Material provided:
● ● ●

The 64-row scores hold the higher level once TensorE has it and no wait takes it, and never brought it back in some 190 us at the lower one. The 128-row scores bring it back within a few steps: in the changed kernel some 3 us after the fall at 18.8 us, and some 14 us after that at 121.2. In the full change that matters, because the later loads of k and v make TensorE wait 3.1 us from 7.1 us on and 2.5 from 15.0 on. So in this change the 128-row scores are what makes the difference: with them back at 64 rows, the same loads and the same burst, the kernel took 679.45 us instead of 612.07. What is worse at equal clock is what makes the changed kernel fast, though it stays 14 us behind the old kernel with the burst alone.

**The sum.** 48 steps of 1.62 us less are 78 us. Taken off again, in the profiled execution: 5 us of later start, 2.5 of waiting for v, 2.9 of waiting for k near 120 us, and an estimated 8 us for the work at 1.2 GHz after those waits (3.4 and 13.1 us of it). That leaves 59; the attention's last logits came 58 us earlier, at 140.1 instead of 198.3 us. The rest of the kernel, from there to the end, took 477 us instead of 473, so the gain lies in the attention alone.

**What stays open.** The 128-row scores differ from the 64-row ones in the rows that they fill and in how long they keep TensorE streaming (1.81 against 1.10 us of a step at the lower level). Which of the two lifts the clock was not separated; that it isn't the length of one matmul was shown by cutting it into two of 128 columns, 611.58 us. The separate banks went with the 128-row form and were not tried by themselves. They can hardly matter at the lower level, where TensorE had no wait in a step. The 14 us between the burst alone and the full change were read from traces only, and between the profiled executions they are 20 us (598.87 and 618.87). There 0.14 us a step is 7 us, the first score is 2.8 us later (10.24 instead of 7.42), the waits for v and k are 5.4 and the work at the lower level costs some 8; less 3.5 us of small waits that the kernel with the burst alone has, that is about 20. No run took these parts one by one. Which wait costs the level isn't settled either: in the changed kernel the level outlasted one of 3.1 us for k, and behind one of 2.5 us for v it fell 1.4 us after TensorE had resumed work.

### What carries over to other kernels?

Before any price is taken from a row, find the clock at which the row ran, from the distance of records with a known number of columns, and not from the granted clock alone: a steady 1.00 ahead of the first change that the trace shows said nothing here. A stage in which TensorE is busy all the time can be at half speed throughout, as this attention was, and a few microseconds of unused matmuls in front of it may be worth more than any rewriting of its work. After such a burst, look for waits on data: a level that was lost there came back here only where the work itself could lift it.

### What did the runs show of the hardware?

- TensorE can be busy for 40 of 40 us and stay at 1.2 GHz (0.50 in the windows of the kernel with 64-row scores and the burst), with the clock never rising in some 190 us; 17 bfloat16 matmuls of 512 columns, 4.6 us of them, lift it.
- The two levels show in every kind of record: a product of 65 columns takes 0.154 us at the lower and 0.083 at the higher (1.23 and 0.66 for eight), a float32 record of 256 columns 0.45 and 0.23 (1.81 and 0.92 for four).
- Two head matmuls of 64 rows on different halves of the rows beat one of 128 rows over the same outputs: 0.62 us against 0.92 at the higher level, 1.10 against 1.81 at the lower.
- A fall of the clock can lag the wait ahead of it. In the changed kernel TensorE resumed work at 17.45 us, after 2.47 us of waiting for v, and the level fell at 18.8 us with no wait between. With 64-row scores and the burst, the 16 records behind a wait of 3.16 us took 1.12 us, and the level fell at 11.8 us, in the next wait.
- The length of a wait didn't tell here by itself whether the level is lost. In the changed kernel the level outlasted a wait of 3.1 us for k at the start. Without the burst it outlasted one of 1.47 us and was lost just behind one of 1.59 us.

● ● ●

Problem details: Give back the material above exactly as it was given.

Exercise answer:
The 64-row scores hold the higher level once TensorE has it and no wait takes it, and never brought it back in some 190 us at the lower one. The 128-row scores bring it back within a few steps: in the changed kernel some 3 us after the fall at 18.8 us, and some 14 us after that at 121.2. In the full change that matters, because the later loads of k and v make TensorE wait 3.1 us from 7.1 us on and 2.5 from 15.0 on. So in this change the 128-row scores are what makes the difference: with them back at 64 rows, the same loads and the same burst, the kernel took 679.45 us instead of 612.07. What is worse at equal clock is what makes the changed kernel fast, though it stays 14 us behind the old kernel with the burst alone.

**The sum.** 48 steps of 1.62 us less are 78 us. Taken off again, in the profiled execution: 5 us of later start, 2.5 of waiting for v, 2.9 of waiting for k near 120 us, and an estimated 8 us for the work at 1.2 GHz after those waits (3.4 and 13.1 us of it). That leaves 59; the attention's last logits came 58 us earlier, at 140.1 instead of 198.3 us. The rest of the kernel, from there to the end, took 477 us instead of 473, so the gain lies in the attention alone.

**What stays open.** The 128-row scores differ from the 64-row ones in the rows that they fill and in how long they keep TensorE streaming (1.81 against 1.10 us of a step at the lower level). Which of the two lifts the clock was not separated; that it isn't the length of one matmul was shown by cutting it into two of 128 columns, 611.58 us. The separate banks went with the 128-row form and were not tried by themselves. They can hardly matter at the lower level, where TensorE had no wait in a step. The 14 us between the burst alone and the full change were read from traces only, and between the profiled executions they are 20 us (598.87 and 618.87). There 0.14 us a step is 7 us, the first score is 2.8 us later (10.24 instead of 7.42), the waits for v and k are 5.4 and the work at the lower level costs some 8; less 3.5 us of small waits that the kernel with the burst alone has, that is about 20. No run took these parts one by one. Which wait costs the level isn't settled either: in the changed kernel the level outlasted one of 3.1 us for k, and behind one of 2.5 us for v it fell 1.4 us after TensorE had resumed work.

### What carries over to other kernels?

Before any price is taken from a row, find the clock at which the row ran, from the distance of records with a known number of columns, and not from the granted clock alone: a steady 1.00 ahead of the first change that the trace shows said nothing here. A stage in which TensorE is busy all the time can be at half speed throughout, as this attention was, and a few microseconds of unused matmuls in front of it may be worth more than any rewriting of its work. After such a burst, look for waits on data: a level that was lost there came back here only where the work itself could lift it.

### What did the runs show of the hardware?

- TensorE can be busy for 40 of 40 us and stay at 1.2 GHz (0.50 in the windows of the kernel with 64-row scores and the burst), with the clock never rising in some 190 us; 17 bfloat16 matmuls of 512 columns, 4.6 us of them, lift it.
- The two levels show in every kind of record: a product of 65 columns takes 0.154 us at the lower and 0.083 at the higher (1.23 and 0.66 for eight), a float32 record of 256 columns 0.45 and 0.23 (1.81 and 0.92 for four).
- Two head matmuls of 64 rows on different halves of the rows beat one of 128 rows over the same outputs: 0.62 us against 0.92 at the higher level, 1.10 against 1.81 at the lower.
- A fall of the clock can lag the wait ahead of it. In the changed kernel TensorE resumed work at 17.45 us, after 2.47 us of waiting for v, and the level fell at 18.8 us with no wait between. With 64-row scores and the burst, the 16 records behind a wait of 3.16 us took 1.12 us, and the level fell at 11.8 us, in the next wait.
- The length of a wait didn't tell here by itself whether the level is lost. In the changed kernel the level outlasted a wait of 3.1 us for k at the start. Without the burst it outlasted one of 1.47 us and was lost just behind one of 1.59 us.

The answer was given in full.